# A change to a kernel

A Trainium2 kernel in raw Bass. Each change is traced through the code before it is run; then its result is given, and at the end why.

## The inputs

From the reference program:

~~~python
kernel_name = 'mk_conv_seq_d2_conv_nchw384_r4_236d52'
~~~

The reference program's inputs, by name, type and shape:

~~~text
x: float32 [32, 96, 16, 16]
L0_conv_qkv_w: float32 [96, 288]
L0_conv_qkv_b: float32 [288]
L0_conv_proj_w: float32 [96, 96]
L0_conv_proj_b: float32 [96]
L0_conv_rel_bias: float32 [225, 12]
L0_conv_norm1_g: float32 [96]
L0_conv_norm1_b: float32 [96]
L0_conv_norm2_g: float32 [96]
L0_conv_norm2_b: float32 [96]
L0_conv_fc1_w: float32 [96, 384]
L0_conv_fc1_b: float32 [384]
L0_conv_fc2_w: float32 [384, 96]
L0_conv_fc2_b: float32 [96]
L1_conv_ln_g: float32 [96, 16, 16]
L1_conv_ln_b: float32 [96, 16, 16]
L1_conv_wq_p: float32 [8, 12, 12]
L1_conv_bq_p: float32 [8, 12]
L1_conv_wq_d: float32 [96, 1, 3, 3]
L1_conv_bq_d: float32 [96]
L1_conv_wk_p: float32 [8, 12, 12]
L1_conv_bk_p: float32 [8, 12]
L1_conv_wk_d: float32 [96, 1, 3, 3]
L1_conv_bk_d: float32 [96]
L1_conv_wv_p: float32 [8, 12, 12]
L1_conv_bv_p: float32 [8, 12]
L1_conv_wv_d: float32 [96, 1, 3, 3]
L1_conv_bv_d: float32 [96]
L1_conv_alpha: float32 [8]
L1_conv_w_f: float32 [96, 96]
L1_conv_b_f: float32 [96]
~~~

EXERCISE:
Down to the last line, return the data above exactly.

YOUR RESPONSE:
# A change to a kernel

A Trainium2 kernel in raw Bass. Each change is traced through the code before it is run; then its result is given, and at the end why.

## The inputs

From the reference program:

~~~python
kernel_name = 'mk_conv_seq_d2_conv_nchw384_r4_236d52'
~~~

The reference program's inputs, by name, type and shape:

~~~text
x: float32 [32, 96, 16, 16]
L0_conv_qkv_w: float32 [96, 288]
L0_conv_qkv_b: float32 [288]
L0_conv_proj_w: float32 [96, 96]
L0_conv_proj_b: float32 [96]
L0_conv_rel_bias: float32 [225, 12]
L0_conv_norm1_g: float32 [96]
L0_conv_norm1_b: float32 [96]
L0_conv_norm2_g: float32 [96]
L0_conv_norm2_b: float32 [96]
L0_conv_fc1_w: float32 [96, 384]
L0_conv_fc1_b: float32 [384]
L0_conv_fc2_w: float32 [384, 96]
L0_conv_fc2_b: float32 [96]
L1_conv_ln_g: float32 [96, 16, 16]
L1_conv_ln_b: float32 [96, 16, 16]
L1_conv_wq_p: float32 [8, 12, 12]
L1_conv_bq_p: float32 [8, 12]
L1_conv_wq_d: float32 [96, 1, 3, 3]
L1_conv_bq_d: float32 [96]
L1_conv_wk_p: float32 [8, 12, 12]
L1_conv_bk_p: float32 [8, 12]
L1_conv_wk_d: float32 [96, 1, 3, 3]
L1_conv_bk_d: float32 [96]
L1_conv_wv_p: float32 [8, 12, 12]
L1_conv_bv_p: float32 [8, 12]
L1_conv_wv_d: float32 [96, 1, 3, 3]
L1_conv_bv_d: float32 [96]
L1_conv_alpha: float32 [8]
L1_conv_w_f: float32 [96, 96]
L1_conv_b_f: float32 [96]
~~~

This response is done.